__EXERCISE DESCRIPTION__
The output should match the data below line for line.

__DATA FOR THIS TASK__
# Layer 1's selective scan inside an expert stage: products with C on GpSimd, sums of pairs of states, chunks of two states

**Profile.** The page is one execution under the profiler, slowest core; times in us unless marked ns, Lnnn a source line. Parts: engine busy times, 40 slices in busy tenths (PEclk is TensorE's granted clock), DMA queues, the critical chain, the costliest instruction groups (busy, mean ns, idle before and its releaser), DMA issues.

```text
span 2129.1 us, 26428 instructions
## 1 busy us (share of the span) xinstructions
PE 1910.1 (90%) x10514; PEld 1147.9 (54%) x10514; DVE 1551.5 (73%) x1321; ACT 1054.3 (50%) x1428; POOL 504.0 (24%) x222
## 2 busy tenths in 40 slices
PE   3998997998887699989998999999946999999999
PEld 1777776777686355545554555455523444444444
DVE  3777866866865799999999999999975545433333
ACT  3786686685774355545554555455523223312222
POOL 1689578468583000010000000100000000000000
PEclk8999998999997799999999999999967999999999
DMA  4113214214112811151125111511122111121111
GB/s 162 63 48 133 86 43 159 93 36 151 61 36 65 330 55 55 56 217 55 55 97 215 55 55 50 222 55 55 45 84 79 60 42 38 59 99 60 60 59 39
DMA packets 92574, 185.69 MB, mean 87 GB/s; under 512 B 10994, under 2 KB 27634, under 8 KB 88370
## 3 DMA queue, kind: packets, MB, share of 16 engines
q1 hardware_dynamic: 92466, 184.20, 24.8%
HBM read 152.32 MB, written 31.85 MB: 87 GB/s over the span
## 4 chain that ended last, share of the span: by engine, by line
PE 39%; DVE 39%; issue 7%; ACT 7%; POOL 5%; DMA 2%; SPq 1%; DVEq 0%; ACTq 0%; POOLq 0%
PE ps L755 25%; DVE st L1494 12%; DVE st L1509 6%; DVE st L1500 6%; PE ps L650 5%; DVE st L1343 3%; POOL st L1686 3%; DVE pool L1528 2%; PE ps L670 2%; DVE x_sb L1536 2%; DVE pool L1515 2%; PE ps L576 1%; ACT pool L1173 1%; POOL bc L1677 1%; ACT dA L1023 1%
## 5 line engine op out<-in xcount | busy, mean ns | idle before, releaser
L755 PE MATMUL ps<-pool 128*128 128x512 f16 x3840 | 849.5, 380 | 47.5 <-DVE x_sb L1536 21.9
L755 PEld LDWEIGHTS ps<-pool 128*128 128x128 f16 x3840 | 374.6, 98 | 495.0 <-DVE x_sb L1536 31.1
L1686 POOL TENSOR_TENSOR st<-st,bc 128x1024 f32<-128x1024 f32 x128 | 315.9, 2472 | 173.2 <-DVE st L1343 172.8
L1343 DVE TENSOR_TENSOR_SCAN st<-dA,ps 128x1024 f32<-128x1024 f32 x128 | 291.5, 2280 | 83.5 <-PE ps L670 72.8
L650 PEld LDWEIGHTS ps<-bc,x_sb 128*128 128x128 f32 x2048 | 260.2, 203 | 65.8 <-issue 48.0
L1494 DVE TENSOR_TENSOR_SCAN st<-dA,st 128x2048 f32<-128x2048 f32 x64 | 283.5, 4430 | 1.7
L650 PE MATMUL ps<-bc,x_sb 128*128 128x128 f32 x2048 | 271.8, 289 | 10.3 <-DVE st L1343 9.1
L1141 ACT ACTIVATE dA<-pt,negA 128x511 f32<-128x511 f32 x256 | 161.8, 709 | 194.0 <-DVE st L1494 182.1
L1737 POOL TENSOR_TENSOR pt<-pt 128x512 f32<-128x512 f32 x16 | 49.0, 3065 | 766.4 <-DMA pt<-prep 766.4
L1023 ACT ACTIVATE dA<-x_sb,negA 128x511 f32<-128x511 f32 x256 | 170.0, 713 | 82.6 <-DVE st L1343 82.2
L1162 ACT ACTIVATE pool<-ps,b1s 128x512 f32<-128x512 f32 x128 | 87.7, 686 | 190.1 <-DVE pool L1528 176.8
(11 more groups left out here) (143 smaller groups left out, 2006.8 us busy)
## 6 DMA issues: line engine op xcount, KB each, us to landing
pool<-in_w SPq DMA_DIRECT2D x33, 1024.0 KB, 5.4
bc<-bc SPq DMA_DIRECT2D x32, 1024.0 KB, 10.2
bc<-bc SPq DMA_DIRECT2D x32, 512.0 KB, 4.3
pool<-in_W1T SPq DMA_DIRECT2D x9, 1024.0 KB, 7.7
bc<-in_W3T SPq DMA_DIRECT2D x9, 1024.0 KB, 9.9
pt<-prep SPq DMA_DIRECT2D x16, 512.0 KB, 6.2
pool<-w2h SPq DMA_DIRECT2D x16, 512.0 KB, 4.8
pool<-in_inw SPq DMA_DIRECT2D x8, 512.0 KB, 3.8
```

__SOLUTION TO THIS PROBLEM__
# Layer 1's selective scan inside an expert stage: products with C on GpSimd, sums of pairs of states, chunks of two states

**Profile.** The page is one execution under the profiler, slowest core; times in us unless marked ns, Lnnn a source line. Parts: engine busy times, 40 slices in busy tenths (PEclk is TensorE's granted clock), DMA queues, the critical chain, the costliest instruction groups (busy, mean ns, idle before and its releaser), DMA issues.

```text
span 2129.1 us, 26428 instructions
## 1 busy us (share of the span) xinstructions
PE 1910.1 (90%) x10514; PEld 1147.9 (54%) x10514; DVE 1551.5 (73%) x1321; ACT 1054.3 (50%) x1428; POOL 504.0 (24%) x222
## 2 busy tenths in 40 slices
PE   3998997998887699989998999999946999999999
PEld 1777776777686355545554555455523444444444
DVE  3777866866865799999999999999975545433333
ACT  3786686685774355545554555455523223312222
POOL 1689578468583000010000000100000000000000
PEclk8999998999997799999999999999967999999999
DMA  4113214214112811151125111511122111121111
GB/s 162 63 48 133 86 43 159 93 36 151 61 36 65 330 55 55 56 217 55 55 97 215 55 55 50 222 55 55 45 84 79 60 42 38 59 99 60 60 59 39
DMA packets 92574, 185.69 MB, mean 87 GB/s; under 512 B 10994, under 2 KB 27634, under 8 KB 88370
## 3 DMA queue, kind: packets, MB, share of 16 engines
q1 hardware_dynamic: 92466, 184.20, 24.8%
HBM read 152.32 MB, written 31.85 MB: 87 GB/s over the span
## 4 chain that ended last, share of the span: by engine, by line
PE 39%; DVE 39%; issue 7%; ACT 7%; POOL 5%; DMA 2%; SPq 1%; DVEq 0%; ACTq 0%; POOLq 0%
PE ps L755 25%; DVE st L1494 12%; DVE st L1509 6%; DVE st L1500 6%; PE ps L650 5%; DVE st L1343 3%; POOL st L1686 3%; DVE pool L1528 2%; PE ps L670 2%; DVE x_sb L1536 2%; DVE pool L1515 2%; PE ps L576 1%; ACT pool L1173 1%; POOL bc L1677 1%; ACT dA L1023 1%
## 5 line engine op out<-in xcount | busy, mean ns | idle before, releaser
L755 PE MATMUL ps<-pool 128*128 128x512 f16 x3840 | 849.5, 380 | 47.5 <-DVE x_sb L1536 21.9
L755 PEld LDWEIGHTS ps<-pool 128*128 128x128 f16 x3840 | 374.6, 98 | 495.0 <-DVE x_sb L1536 31.1
L1686 POOL TENSOR_TENSOR st<-st,bc 128x1024 f32<-128x1024 f32 x128 | 315.9, 2472 | 173.2 <-DVE st L1343 172.8
L1343 DVE TENSOR_TENSOR_SCAN st<-dA,ps 128x1024 f32<-128x1024 f32 x128 | 291.5, 2280 | 83.5 <-PE ps L670 72.8
L650 PEld LDWEIGHTS ps<-bc,x_sb 128*128 128x128 f32 x2048 | 260.2, 203 | 65.8 <-issue 48.0
L1494 DVE TENSOR_TENSOR_SCAN st<-dA,st 128x2048 f32<-128x2048 f32 x64 | 283.5, 4430 | 1.7
L650 PE MATMUL ps<-bc,x_sb 128*128 128x128 f32 x2048 | 271.8, 289 | 10.3 <-DVE st L1343 9.1
L1141 ACT ACTIVATE dA<-pt,negA 128x511 f32<-128x511 f32 x256 | 161.8, 709 | 194.0 <-DVE st L1494 182.1
L1737 POOL TENSOR_TENSOR pt<-pt 128x512 f32<-128x512 f32 x16 | 49.0, 3065 | 766.4 <-DMA pt<-prep 766.4
L1023 ACT ACTIVATE dA<-x_sb,negA 128x511 f32<-128x511 f32 x256 | 170.0, 713 | 82.6 <-DVE st L1343 82.2
L1162 ACT ACTIVATE pool<-ps,b1s 128x512 f32<-128x512 f32 x128 | 87.7, 686 | 190.1 <-DVE pool L1528 176.8
(11 more groups left out here) (143 smaller groups left out, 2006.8 us busy)
## 6 DMA issues: line engine op xcount, KB each, us to landing
pool<-in_w SPq DMA_DIRECT2D x33, 1024.0 KB, 5.4
bc<-bc SPq DMA_DIRECT2D x32, 1024.0 KB, 10.2
bc<-bc SPq DMA_DIRECT2D x32, 512.0 KB, 4.3
pool<-in_W1T SPq DMA_DIRECT2D x9, 1024.0 KB, 7.7
bc<-in_W3T SPq DMA_DIRECT2D x9, 1024.0 KB, 9.9
pt<-prep SPq DMA_DIRECT2D x16, 512.0 KB, 6.2
pool<-w2h SPq DMA_DIRECT2D x16, 512.0 KB, 4.8
pool<-in_inw SPq DMA_DIRECT2D x8, 512.0 KB, 3.8
```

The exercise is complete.